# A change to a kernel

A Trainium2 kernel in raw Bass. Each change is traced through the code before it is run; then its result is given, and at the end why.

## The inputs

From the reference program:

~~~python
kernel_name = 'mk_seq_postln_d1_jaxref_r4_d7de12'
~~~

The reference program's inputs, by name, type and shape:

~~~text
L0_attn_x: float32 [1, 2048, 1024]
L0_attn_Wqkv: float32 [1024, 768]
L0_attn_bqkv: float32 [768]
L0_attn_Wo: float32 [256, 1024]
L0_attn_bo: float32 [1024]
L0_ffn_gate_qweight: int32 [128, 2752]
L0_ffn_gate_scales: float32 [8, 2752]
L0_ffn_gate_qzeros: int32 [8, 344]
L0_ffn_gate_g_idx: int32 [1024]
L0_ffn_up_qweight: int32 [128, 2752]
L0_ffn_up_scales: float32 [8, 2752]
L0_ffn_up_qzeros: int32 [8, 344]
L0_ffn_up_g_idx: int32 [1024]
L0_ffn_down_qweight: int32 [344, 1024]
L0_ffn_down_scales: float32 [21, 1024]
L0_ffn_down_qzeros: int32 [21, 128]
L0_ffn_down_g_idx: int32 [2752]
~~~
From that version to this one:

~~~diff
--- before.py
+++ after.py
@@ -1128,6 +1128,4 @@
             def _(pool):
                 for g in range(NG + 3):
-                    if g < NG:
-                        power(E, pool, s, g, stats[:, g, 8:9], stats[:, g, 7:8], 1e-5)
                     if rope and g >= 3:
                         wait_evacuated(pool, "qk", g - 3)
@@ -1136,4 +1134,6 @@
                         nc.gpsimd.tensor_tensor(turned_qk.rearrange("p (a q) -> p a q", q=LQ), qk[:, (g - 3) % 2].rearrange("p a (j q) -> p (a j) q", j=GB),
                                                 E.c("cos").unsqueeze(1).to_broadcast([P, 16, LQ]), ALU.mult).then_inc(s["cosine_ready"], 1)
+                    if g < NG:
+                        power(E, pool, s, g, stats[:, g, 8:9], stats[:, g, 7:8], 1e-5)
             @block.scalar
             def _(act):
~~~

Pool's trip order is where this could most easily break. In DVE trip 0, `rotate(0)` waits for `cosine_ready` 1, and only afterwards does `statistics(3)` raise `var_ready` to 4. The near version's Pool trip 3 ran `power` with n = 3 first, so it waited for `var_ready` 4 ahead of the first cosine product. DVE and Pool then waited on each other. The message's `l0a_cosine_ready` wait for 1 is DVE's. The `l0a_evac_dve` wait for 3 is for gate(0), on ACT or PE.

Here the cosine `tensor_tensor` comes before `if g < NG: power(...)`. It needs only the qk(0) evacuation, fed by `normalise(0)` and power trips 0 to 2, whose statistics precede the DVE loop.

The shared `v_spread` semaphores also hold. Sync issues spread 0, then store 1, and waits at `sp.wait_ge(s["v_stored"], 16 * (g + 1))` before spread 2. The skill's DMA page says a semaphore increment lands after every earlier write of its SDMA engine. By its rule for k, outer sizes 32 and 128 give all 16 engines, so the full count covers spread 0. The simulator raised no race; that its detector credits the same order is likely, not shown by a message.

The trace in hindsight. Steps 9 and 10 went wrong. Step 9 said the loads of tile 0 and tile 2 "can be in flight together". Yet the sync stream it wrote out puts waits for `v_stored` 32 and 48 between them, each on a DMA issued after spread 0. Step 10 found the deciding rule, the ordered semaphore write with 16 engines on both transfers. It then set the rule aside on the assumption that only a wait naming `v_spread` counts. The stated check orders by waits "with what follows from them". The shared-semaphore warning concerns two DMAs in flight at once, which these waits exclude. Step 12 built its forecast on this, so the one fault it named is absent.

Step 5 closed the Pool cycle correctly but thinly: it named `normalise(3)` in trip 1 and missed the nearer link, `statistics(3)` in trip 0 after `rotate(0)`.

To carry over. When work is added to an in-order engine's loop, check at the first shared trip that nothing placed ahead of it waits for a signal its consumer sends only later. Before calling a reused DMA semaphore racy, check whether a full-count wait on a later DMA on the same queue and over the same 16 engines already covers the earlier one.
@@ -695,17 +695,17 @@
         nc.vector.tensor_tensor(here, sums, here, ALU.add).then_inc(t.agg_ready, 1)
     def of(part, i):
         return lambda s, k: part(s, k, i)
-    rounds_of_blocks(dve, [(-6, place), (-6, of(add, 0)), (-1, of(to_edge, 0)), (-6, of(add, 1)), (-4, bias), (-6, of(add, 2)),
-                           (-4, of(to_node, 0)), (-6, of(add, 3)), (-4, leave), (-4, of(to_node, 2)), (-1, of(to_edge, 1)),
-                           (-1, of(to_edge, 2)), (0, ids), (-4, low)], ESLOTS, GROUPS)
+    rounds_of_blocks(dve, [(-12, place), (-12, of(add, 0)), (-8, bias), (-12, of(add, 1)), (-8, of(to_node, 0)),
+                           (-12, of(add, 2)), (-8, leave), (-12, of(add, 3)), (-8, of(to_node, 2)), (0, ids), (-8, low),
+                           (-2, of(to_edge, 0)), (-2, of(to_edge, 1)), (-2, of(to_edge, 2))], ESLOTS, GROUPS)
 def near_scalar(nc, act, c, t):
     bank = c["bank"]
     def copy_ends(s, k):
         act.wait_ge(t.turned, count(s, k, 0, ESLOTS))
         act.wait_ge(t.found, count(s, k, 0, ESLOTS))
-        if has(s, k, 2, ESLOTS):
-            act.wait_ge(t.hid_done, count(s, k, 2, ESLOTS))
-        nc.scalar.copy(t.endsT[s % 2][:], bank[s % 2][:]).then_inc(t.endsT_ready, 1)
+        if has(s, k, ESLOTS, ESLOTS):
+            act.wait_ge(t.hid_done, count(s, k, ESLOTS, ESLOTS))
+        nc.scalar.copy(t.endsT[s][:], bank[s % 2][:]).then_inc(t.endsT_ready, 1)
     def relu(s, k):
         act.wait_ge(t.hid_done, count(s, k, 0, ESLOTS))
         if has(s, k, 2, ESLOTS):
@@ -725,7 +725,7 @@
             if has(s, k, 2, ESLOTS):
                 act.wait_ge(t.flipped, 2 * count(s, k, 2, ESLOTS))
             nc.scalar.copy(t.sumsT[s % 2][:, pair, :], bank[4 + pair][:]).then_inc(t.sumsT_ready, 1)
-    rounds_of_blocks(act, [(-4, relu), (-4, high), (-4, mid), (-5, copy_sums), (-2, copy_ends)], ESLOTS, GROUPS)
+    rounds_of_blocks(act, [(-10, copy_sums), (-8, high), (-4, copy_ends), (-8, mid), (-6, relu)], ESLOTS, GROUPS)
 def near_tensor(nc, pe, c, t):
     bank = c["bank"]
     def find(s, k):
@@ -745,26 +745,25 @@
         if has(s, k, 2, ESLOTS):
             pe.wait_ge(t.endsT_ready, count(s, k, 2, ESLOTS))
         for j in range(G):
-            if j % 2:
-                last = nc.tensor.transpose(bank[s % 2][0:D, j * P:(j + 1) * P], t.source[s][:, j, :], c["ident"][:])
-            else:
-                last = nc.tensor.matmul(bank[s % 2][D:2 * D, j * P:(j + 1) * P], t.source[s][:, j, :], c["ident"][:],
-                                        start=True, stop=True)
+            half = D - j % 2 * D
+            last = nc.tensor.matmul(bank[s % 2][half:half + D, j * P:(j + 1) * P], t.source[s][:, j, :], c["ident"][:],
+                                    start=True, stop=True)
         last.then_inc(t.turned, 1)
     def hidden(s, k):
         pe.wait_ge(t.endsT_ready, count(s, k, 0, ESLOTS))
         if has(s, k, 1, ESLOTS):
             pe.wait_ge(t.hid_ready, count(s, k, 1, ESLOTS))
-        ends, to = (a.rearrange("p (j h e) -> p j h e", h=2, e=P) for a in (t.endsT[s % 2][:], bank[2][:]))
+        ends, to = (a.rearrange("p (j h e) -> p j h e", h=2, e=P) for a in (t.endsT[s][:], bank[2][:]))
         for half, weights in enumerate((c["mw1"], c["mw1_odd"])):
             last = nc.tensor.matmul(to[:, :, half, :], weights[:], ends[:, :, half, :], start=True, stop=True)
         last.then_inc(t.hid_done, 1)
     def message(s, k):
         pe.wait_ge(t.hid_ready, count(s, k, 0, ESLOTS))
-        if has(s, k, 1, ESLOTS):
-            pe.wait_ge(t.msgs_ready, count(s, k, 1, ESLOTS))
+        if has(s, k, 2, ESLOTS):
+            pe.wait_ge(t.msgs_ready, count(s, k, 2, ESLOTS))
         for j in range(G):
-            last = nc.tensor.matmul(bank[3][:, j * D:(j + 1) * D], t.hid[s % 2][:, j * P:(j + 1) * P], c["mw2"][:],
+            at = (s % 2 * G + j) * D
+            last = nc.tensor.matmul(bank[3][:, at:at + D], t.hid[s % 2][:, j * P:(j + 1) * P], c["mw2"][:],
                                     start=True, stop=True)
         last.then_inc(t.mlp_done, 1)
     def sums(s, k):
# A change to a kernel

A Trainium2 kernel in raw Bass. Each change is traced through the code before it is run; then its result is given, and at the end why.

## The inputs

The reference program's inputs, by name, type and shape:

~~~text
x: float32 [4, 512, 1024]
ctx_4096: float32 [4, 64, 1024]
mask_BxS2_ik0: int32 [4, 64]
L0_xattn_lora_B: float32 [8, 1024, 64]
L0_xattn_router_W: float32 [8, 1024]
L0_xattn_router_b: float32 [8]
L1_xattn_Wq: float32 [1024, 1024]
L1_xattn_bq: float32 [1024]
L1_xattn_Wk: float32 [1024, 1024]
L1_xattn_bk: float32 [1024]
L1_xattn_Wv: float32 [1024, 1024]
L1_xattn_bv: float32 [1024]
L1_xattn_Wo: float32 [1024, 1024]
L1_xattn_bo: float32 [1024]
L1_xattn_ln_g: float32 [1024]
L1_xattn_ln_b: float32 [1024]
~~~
■ ■ ■ ■ ■
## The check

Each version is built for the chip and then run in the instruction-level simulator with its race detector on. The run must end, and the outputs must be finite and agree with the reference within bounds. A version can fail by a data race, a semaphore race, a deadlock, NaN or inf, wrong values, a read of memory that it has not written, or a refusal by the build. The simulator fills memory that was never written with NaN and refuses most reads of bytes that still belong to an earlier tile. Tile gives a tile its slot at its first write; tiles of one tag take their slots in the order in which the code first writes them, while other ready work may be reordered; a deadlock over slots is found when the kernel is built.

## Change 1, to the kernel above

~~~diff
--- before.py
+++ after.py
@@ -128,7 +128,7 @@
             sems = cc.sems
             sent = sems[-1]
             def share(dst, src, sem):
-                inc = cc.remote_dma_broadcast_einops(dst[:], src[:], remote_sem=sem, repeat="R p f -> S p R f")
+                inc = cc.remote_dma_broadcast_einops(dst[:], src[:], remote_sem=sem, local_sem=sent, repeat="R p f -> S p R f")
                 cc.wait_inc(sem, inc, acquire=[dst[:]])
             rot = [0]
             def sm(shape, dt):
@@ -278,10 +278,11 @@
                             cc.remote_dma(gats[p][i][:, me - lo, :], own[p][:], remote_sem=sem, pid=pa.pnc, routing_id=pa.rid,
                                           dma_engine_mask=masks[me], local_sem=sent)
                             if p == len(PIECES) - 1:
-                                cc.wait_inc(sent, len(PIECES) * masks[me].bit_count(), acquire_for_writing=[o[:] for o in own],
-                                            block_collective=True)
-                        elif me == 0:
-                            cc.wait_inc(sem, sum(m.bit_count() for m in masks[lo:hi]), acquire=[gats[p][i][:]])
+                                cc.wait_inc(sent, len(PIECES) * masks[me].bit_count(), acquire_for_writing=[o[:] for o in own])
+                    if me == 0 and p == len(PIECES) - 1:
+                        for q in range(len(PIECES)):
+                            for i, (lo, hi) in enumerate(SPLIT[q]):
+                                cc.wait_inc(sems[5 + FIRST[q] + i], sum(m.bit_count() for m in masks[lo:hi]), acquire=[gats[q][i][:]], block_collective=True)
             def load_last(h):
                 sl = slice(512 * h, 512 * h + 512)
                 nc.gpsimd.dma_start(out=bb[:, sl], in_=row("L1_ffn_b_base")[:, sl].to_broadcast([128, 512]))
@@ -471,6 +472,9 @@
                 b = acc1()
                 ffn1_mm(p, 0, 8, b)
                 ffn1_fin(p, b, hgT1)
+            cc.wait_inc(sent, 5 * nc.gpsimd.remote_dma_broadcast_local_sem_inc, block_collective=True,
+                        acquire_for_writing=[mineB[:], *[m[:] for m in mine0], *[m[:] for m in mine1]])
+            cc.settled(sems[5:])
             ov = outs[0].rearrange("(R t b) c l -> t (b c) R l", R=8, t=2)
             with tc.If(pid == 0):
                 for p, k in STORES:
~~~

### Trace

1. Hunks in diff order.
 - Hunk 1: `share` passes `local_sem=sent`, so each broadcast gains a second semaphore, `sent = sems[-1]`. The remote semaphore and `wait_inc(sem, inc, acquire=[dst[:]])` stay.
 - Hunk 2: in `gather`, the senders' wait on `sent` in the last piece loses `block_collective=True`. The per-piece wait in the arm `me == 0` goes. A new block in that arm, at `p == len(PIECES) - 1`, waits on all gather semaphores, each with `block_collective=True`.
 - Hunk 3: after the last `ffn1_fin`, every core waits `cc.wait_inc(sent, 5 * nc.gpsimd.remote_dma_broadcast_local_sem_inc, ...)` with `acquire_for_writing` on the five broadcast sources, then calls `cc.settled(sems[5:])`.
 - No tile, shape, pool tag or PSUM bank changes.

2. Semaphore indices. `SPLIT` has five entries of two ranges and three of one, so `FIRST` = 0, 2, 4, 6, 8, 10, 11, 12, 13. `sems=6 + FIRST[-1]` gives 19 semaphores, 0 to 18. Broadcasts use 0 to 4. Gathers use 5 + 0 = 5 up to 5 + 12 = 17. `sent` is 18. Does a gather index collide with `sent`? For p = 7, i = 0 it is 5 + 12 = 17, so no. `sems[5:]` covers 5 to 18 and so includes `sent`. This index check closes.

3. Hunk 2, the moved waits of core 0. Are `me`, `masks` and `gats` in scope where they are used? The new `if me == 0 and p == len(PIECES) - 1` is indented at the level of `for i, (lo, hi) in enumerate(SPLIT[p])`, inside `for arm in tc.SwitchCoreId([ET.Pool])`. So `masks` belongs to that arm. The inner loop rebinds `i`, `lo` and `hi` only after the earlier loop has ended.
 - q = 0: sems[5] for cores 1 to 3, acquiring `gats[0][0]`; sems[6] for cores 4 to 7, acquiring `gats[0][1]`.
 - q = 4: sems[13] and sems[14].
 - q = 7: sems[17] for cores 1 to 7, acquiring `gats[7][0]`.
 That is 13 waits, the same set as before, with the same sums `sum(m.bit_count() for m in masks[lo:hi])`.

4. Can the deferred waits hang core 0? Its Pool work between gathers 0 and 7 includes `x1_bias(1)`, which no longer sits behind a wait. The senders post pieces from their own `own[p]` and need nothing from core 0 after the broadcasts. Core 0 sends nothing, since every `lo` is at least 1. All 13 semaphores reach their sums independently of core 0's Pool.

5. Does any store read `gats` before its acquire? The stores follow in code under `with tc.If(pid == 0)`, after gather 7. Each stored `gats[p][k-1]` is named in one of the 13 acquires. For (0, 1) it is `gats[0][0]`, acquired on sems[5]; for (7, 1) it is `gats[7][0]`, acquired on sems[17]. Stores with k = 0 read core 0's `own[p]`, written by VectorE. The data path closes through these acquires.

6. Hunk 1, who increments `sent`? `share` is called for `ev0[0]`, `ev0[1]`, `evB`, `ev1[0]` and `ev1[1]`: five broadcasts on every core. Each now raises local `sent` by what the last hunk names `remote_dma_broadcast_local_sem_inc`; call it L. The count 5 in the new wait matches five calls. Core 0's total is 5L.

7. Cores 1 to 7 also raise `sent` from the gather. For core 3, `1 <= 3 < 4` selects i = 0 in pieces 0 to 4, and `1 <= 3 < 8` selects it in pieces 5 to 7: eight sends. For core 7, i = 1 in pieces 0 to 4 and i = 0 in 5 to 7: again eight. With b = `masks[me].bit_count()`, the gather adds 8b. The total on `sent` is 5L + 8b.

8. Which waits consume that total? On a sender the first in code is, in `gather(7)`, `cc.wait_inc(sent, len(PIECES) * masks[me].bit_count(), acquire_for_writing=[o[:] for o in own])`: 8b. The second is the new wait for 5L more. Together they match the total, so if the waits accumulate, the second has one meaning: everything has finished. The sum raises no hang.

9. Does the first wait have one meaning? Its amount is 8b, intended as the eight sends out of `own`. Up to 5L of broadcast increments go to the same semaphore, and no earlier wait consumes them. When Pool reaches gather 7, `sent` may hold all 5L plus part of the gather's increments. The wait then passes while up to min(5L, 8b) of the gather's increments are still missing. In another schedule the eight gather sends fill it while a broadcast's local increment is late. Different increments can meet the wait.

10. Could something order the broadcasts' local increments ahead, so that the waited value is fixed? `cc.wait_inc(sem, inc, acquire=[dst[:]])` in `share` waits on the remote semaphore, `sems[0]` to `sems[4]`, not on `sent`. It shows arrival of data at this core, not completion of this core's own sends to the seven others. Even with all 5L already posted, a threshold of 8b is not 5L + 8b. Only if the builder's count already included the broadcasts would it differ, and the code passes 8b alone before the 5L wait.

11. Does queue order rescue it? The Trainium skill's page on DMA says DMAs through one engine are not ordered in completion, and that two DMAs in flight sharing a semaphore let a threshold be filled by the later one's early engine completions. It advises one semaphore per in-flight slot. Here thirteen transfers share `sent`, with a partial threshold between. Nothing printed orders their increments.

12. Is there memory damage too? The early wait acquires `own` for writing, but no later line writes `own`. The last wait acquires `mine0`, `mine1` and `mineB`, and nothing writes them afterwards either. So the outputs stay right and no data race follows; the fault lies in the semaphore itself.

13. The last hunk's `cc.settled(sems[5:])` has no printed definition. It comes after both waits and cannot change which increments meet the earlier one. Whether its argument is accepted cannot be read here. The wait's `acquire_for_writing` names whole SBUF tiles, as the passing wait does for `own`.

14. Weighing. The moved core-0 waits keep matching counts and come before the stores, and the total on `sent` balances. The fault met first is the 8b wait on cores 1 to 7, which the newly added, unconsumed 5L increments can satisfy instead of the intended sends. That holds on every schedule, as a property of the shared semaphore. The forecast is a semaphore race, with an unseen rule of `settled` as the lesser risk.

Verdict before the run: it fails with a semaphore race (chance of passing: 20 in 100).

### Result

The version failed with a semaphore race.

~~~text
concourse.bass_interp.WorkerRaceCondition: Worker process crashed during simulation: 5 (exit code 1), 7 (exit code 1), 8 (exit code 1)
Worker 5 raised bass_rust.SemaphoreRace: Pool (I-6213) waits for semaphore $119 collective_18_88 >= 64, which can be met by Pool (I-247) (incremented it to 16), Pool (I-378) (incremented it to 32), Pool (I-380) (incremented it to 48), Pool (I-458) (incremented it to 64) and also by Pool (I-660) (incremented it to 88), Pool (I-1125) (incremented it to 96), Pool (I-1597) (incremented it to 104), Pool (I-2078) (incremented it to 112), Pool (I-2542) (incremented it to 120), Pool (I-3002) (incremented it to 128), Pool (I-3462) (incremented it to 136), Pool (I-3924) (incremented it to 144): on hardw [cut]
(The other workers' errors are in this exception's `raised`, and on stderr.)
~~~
■ ■ ■ ■ ■
**PROBLEM TO SOLVE**
Send back an exact copy of only the lines from the line with "From that version" up to and including the line with "-1136,4 +1134,6 @@" in the data above.

**EXERCISE SOLUTION**
From that version to this one:

~~~diff
--- before.py
+++ after.py
@@ -1128,6 +1128,4 @@
             def _(pool):
                 for g in range(NG + 3):
-                    if g < NG:
-                        power(E, pool, s, g, stats[:, g, 8:9], stats[:, g, 7:8], 1e-5)
                     if rope and g >= 3:
                         wait_evacuated(pool, "qk", g - 3)
@@ -1136,4 +1134,6 @@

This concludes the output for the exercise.